Há algo de perturbadoramente familiar em Apocalipse nos Trópicos, como se o filme não mostrasse o Brasil, mas um espelho ampliado de nossas piores tentações políticas e espirituais. Lançado originalmente em 2024, dirigido por Petra Costa, o documentário acompanha a ascensão e a consolidação da influência do movimento evangélico na política brasileira ao longo da última década, costurando imagens de cultos, plenários, bastidores de poder e discursos inflamados que parecem sempre flertar com o fim dos tempos, mas que, no fundo, falam de desejo muito terreno por poder e controle. Com pouco menos de duas horas, o longa circulou pelos grandes festivais internacionais, como Veneza 2024, e hoje está disponível no catálogo da Netflix no Brasil, depois de breve passagem por salas de cinema em São Paulo e Rio de Janeiro.
O filme se estrutura como um mosaico de testemunhos e confrontos simbólicos, colocando lado a lado figuras como Luiz Inácio Lula da Silva, Jair Bolsonaro e o pastor Silas Malafaia, todos falando em nome de uma verdade maior, todos reivindicando algum tipo de legitimidade moral ou histórica. Petra Costa, que já havia explorado a crise democrática em Democracia em Vertigem, volta a narrar em primeira pessoa, mas aqui com um tom ainda mais melancólico, como se testemunhasse não apenas o desgaste de instituições, e sim a lenta substituição de uma democracia frágil por uma teocracia difusa, sem nome oficial, mas com enorme poder de veto sobre corpos, desejos e políticas públicas. A pergunta que atravessa o filme é simples e devastadora: quando uma democracia termina e quando uma teocracia começa ou será que já começamos a chamar de “vontade do povo” aquilo que, no fundo, é vontade de poucos púlpitos superpoderosos.

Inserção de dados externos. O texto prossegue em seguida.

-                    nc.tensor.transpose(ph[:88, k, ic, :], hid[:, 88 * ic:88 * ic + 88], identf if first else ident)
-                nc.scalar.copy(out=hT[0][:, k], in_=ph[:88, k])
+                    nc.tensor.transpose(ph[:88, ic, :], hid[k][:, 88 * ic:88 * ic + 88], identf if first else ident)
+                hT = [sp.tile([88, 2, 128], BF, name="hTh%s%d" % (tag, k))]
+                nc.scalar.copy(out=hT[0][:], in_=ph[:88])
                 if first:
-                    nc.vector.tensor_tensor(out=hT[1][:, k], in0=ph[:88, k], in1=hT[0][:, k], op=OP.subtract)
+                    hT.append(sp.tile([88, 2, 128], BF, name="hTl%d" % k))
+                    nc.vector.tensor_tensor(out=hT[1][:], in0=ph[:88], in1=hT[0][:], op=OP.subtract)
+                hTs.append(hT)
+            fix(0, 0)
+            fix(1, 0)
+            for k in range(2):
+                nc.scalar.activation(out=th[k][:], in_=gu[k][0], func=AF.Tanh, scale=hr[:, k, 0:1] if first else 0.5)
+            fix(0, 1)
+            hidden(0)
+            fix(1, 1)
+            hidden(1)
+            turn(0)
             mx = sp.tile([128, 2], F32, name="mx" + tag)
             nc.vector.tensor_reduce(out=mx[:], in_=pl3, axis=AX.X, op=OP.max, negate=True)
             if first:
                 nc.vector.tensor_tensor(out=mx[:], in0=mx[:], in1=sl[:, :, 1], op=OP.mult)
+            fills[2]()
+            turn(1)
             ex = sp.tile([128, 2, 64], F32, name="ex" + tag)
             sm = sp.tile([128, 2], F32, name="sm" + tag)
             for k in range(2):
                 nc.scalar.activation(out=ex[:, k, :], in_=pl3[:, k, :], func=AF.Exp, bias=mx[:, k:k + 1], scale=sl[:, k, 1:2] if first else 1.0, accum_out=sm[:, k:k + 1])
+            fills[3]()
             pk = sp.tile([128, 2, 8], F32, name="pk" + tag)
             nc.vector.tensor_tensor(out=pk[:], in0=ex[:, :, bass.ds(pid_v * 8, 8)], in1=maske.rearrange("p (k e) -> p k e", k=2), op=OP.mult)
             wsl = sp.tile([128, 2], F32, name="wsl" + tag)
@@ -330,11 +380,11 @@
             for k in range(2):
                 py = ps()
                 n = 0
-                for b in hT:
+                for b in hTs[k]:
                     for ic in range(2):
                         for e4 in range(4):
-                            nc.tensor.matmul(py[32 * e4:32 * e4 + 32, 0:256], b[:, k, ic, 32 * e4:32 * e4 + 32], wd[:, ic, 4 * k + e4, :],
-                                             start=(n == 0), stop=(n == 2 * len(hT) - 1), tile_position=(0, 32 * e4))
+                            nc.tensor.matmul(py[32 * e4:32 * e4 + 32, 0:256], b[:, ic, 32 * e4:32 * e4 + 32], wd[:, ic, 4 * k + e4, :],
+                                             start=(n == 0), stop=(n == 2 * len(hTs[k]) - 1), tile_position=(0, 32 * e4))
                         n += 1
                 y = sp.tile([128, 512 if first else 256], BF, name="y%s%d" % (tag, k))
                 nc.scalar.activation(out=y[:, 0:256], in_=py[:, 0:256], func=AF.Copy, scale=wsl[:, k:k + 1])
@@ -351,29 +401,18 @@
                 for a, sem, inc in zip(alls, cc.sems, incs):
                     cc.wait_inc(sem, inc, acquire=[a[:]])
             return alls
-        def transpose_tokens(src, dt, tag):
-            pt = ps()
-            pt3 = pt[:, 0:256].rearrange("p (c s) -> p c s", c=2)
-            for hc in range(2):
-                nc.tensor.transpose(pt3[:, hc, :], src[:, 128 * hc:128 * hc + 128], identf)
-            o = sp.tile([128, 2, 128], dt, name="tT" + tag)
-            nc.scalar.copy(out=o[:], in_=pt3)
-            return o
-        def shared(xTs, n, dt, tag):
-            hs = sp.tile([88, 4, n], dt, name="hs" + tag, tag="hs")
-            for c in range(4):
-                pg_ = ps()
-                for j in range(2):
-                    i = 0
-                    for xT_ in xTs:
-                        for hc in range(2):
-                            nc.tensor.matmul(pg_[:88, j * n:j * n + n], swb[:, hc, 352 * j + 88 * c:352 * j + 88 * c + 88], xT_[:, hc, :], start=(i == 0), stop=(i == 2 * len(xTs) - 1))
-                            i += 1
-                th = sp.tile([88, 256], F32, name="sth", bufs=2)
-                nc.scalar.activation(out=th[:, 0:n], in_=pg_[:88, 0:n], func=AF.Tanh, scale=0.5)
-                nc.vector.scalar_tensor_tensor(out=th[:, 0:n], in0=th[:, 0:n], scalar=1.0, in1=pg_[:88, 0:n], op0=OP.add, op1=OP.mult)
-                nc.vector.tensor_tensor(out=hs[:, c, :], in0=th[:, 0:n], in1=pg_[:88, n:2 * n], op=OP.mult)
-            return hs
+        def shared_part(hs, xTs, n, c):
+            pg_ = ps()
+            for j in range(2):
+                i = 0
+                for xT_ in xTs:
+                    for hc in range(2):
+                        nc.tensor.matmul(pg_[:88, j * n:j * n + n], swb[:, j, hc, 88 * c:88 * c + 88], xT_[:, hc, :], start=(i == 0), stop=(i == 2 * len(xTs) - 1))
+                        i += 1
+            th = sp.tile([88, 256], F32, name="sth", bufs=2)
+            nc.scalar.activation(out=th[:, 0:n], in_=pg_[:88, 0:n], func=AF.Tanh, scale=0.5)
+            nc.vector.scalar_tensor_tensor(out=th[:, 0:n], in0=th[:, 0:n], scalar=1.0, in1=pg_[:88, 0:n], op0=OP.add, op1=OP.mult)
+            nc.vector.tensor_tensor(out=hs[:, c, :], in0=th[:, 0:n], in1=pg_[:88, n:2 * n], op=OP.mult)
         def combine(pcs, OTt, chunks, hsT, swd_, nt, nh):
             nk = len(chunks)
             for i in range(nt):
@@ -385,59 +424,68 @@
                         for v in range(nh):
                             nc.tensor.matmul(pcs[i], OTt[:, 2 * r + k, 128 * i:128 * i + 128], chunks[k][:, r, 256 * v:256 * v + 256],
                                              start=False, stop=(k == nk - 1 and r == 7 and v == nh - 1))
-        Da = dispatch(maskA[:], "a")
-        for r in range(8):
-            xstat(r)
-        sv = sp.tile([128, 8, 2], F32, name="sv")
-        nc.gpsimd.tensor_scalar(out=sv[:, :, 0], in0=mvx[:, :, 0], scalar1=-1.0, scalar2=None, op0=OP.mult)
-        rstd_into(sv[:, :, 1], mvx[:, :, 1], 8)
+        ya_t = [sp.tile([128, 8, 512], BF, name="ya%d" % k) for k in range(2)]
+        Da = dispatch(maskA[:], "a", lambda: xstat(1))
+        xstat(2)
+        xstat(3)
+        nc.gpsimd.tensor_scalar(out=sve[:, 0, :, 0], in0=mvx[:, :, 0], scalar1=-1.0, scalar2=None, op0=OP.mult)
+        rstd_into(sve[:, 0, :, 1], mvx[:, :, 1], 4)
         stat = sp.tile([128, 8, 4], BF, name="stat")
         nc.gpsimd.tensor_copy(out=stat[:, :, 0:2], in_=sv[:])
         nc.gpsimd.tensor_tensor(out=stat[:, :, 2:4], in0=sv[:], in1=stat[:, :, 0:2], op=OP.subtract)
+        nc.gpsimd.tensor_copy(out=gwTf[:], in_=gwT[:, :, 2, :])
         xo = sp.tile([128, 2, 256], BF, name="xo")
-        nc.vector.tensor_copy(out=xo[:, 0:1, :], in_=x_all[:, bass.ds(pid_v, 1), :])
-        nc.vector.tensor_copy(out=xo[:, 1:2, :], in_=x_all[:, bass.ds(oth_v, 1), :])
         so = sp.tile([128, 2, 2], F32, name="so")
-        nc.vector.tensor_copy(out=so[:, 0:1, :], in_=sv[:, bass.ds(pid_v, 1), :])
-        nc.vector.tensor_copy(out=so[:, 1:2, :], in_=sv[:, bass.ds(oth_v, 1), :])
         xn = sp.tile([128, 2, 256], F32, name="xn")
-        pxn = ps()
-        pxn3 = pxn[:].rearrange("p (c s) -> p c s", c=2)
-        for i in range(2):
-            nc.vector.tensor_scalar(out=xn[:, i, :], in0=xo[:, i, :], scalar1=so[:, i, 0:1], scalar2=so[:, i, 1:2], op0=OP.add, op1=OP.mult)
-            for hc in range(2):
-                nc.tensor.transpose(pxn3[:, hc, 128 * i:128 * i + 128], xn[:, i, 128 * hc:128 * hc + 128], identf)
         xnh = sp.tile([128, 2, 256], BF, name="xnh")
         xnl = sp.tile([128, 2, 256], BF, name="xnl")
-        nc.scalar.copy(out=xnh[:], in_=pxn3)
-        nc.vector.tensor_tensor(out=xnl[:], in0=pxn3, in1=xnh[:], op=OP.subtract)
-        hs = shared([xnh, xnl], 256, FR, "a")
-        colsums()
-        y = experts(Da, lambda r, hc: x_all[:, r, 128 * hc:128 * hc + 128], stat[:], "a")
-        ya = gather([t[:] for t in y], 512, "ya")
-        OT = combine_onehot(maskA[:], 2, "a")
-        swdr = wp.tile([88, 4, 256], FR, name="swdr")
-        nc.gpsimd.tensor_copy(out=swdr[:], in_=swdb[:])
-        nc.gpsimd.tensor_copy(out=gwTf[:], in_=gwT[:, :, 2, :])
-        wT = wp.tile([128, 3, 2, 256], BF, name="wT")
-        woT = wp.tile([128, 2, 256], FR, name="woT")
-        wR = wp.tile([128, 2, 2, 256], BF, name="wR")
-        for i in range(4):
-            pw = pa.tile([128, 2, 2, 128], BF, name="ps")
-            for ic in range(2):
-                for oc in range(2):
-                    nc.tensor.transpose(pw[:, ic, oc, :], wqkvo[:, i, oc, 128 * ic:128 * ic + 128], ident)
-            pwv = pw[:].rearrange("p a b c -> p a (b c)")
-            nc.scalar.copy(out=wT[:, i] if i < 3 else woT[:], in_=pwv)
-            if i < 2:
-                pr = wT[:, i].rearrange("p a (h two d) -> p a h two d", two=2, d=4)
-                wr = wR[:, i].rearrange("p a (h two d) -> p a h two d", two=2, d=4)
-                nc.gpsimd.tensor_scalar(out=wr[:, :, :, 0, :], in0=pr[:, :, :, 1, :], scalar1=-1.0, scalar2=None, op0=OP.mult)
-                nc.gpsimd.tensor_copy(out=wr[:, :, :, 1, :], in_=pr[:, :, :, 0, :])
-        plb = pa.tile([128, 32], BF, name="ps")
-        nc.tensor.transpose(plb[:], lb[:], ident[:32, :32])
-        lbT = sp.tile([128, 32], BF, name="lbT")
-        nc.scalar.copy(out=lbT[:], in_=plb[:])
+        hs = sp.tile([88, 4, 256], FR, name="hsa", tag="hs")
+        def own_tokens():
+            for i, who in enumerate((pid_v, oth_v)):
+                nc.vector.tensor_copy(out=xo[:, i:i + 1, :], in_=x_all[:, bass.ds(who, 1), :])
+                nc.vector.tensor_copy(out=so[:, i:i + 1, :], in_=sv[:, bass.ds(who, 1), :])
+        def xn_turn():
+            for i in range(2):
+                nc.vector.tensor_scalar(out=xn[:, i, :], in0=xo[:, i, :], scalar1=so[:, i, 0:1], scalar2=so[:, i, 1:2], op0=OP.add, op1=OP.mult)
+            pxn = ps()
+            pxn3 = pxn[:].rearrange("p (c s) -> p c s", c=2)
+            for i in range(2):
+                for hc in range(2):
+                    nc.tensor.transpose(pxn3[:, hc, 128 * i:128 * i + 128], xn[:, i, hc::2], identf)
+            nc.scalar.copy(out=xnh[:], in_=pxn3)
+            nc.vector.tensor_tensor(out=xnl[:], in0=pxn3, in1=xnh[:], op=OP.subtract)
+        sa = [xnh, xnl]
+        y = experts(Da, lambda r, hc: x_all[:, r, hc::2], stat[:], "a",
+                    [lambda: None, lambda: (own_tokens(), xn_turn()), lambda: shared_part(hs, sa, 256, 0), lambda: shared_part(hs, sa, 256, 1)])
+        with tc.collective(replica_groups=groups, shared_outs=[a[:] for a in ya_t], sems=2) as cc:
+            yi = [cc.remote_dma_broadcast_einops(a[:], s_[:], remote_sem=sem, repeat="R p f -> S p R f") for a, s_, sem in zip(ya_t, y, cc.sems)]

Há um mérito estético e político particular na forma como o documentário filma os templos e os palanques como se fossem o mesmo espaço sagrado, apenas com microfones de formatos distintos. O enquadramento insistente em mãos erguidas, olhos fechados, lágrimas e bandeiras revela a fusão entre culto e campanha, entre oração e comício: tudo é espetáculo, tudo é liturgia de adesão, tudo é coreografia de fé e medo. Esse gesto visual cria uma espécie de teologia da imagem política, na qual a cruz e a bandeira não apenas convivem, mas se tornam indissociáveis, inaugurando uma forma de nacionalismo devocional que transforma qualquer discordância em blasfêmia, qualquer crítica em perseguição espiritual, qualquer divergência em guerra do bem contra o mal.
As reflexões que o filme provoca são menos confortáveis que qualquer debate raso sobre “laicidade do Estado”. O documentário expõe o modo como a retórica apocalíptica serve como tecnologia de governo a cada vez que se diz que o mundo está à beira do colapso, que a família está sob ataque, que Deus foi expulso da escola e do Parlamento, cria-se um clima de urgência que justifica o excepcional, o autoritário, o intolerante. A promessa do fim do mundo funciona como cheque em branco assinado pela população com medo, entregue a líderes que falam em nome de Deus, mas negociam em nome de bancadas, verbas, emendas, cargos e blindagens jurídicas extremamente concretas.
O filme também sugere, de modo sutil, que o apocalipse verdadeiro não é o que está nas profecias bíblicas, mas aquele que se insinua no esvaziamento da política como espaço de conflito racional, substituída por uma guerra santa permanente. Quando o debate público se converte em batalha espiritual, partidos viram seitas e cidadãos viram fiéis, cada vez menos dispostos a negociar, reconhecer o outro, admitir a complexidade do mundo. A democracia, que depende de concessões, ambiguidades, dúvidas e procedimentos, não resiste por muito tempo ao delírio de certeza absoluta alimentado por pastores midiáticos e líderes populistas que se retroalimentam em um círculo de legitimação mútua.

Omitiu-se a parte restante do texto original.